The Actress and The Bishop

Thoughts and Ramblings from a Student Librarian.

Name:
Location: Illinois

I act. Lately, I've been acting like a Librarian-in-training

25 April 2007

Reading Lolita in Tehran by Azar Nafisi

“Living in the Islamic Republic is like having sex with a man you loathe . . . if you’re forced into having sex with someone you dislike, you make your mind blank - you pretend to be somewhere else. You tend to forget your body; you hate your body. That’s what we do over here [in Iran]. We are constantly pretending to be somewhere else.”

This vivid description is one of hundreds given by Dr. Azar Nafisi, professor of literature. Born in Persia/Iran, she was educated in Europe and America, and returned to Iran in time to see the rise of the Taliban and the systematic quelling of both women’s rights and Western culture permeating Iran. As a professor, she meets some very intelligent, very gifted young women who all gravitate together because of the literature they read in her classes. Eventually, when Dr. Nafisi quits her job rather than being forced to wear the Veil, she starts her own class in her home. There, she invites seven of these certain young women, who have become her friends over the years, to join her. Together they read and discuss forbidden Western literature - Lolita, of course, but also Pride and Prejudice, Daisy Miller, and The Great Gatsby. What they do is illegal, and more than one woman is punished and beaten because of her interest in Western culture and higher education. Even though these women, including Dr. Nafisi, come from very different backgrounds and go on to lead different lives once the time period of this book ends, when they do come together, they loose themselves in their beloved novels for a time, and then trudge back into the world that both despises and controls them. This regular Thursday morning class continues for two years.

For most of this book, I was rather depressed, reading about Dr. Nafisi’s experiences and reminding myself it wasn’t a novel, but a memoir. This happened, and is still happening today. However, I was encouraged by the end of the book, when Dr. Nafisi and her family find the courage to emigrate to America, and many of her beloved students leave Iran as well.

If you enjoyed this book, please consider one of the following :
Fiction Recommendation : The Jane Austen Book Club by Karen Joy Fowler. Five women and one man meet periodically to discuss the work of (arguably) the greatest novelist in English. Six people, one for each Jane Austen title. It is California, a hot summer in the Central Valley early in the 21st century, and these are ordinary people, neither happy nor unhappy, but each of them hurting in different ways, all of them mixed up about love.
Fiction Recommendation : Lolita by Vladimir Nabokov. There is a reason why this novel about a pedophile rapist who lusts after a bratty ‘tween’ is not only in the title of Nafisi’s memoir, but also still considered great literature.
Note : Jeremy Irons reads an unabridged recording of the audiobook of Lolita. He is wonderful, and I highly recommend it!
Nonfiction Recommendation : Kabul Beauty School: An American Woman Goes Behind the Veil by Deborah Rodriquez.
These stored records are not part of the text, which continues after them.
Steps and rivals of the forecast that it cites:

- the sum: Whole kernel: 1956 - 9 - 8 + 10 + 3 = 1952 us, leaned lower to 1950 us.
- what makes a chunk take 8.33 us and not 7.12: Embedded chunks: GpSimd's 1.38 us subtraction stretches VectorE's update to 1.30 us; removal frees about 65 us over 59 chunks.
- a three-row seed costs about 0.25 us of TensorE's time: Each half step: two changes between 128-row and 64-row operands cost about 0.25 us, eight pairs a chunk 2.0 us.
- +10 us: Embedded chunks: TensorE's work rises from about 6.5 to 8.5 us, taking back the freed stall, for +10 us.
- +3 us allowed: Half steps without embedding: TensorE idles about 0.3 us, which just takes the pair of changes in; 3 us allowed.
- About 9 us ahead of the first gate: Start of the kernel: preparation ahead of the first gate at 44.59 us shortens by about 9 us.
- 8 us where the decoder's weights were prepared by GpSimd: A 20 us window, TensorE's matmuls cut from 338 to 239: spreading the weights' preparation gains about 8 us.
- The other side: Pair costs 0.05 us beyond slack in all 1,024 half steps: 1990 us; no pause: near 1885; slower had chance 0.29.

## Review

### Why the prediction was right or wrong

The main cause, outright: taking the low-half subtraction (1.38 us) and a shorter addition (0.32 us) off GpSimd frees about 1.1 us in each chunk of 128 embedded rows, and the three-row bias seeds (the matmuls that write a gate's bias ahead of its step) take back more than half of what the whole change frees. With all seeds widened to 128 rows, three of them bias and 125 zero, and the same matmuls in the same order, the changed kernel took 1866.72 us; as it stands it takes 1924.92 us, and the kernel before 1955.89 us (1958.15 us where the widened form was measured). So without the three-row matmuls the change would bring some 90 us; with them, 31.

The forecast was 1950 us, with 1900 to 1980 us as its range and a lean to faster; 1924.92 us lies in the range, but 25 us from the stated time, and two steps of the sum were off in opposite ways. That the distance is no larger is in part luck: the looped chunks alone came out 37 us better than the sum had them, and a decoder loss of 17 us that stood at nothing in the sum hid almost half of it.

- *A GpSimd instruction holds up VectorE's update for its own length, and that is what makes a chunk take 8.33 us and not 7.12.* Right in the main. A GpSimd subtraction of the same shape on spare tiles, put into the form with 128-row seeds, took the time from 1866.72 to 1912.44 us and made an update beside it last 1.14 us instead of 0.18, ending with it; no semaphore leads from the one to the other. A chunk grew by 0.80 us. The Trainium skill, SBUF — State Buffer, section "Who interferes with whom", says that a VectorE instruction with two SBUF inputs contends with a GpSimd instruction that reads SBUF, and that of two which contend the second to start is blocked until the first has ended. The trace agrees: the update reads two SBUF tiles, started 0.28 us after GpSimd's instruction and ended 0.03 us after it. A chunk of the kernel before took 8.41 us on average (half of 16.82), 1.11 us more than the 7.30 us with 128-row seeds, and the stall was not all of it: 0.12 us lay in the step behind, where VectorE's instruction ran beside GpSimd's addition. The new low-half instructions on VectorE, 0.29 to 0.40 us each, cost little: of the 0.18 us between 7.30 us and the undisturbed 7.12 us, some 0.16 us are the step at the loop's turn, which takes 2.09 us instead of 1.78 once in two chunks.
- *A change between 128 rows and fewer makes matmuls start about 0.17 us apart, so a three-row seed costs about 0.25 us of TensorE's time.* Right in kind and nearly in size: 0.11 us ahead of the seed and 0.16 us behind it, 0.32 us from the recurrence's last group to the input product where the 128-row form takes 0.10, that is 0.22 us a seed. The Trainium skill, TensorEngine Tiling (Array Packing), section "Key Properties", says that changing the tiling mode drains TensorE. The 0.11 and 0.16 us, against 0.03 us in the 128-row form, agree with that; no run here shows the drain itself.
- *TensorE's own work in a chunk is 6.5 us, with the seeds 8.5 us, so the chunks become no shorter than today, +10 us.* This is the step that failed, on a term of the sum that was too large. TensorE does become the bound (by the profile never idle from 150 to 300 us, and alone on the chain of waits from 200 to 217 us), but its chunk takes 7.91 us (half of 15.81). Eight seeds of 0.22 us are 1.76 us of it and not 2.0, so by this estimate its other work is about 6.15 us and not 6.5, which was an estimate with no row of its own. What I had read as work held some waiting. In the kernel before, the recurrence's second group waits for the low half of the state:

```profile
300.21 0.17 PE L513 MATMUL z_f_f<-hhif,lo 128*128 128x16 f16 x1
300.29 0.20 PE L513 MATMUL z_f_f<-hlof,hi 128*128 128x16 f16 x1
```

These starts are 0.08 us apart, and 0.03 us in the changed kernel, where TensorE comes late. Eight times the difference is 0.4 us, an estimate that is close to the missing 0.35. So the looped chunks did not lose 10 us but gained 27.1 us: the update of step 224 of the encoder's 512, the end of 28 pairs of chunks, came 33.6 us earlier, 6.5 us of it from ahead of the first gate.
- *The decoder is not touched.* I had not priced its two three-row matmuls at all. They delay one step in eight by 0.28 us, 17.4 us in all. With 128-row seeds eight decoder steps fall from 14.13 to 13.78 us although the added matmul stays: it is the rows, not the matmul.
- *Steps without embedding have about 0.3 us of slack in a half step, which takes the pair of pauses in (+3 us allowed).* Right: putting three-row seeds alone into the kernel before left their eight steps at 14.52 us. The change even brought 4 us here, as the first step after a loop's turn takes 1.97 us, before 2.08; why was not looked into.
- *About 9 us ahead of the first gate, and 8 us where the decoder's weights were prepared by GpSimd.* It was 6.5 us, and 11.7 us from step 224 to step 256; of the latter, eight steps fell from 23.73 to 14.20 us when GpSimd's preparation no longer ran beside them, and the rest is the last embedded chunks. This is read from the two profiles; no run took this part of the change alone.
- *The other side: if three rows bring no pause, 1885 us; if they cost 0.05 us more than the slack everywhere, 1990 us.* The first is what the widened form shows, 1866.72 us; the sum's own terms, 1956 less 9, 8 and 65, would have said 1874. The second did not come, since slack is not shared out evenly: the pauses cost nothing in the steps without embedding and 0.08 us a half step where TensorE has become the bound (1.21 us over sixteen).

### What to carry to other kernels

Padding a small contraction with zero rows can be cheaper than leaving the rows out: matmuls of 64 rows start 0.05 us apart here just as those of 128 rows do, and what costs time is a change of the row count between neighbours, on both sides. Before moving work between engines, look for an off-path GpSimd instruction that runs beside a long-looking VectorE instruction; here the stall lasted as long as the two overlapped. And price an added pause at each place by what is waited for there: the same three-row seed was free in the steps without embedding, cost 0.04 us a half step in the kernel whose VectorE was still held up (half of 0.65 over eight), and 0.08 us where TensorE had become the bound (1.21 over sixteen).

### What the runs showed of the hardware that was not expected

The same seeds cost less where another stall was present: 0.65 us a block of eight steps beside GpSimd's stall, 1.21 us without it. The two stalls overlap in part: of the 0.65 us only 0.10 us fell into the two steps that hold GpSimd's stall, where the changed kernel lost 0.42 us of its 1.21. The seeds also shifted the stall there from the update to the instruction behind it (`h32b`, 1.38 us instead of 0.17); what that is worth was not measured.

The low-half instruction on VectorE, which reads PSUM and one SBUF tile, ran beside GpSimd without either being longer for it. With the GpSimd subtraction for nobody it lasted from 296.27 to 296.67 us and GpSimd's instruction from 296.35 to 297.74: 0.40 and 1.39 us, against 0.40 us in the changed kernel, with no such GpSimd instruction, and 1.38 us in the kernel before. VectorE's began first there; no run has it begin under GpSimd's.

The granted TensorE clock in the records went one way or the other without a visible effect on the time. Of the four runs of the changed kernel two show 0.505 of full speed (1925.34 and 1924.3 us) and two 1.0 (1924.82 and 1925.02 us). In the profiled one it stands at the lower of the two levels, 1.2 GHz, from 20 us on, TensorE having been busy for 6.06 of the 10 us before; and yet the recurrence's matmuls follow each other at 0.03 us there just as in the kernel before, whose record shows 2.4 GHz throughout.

Rodriguez's account tells the story of one Michigan woman's quest to help women in Afghanistan after the fall of the Taliban the best way she knows how: by opening a beauty school. After spending a couple of years in her adopted city, she realizes that she is giving women the power to earn both money and autonomy, and fights fiercely to keep the school open.
Nonfiction Recommendation : Persepolis: The Story of a Childhood by Marjane Satrapi. This memoir in graphic novel form goes into great detail of Satrapi’s childhood in Iran during the Iran-Iraq war. The stark black-and-white drawings only add to the bleakness of her immediate future and barrenness of the landscape.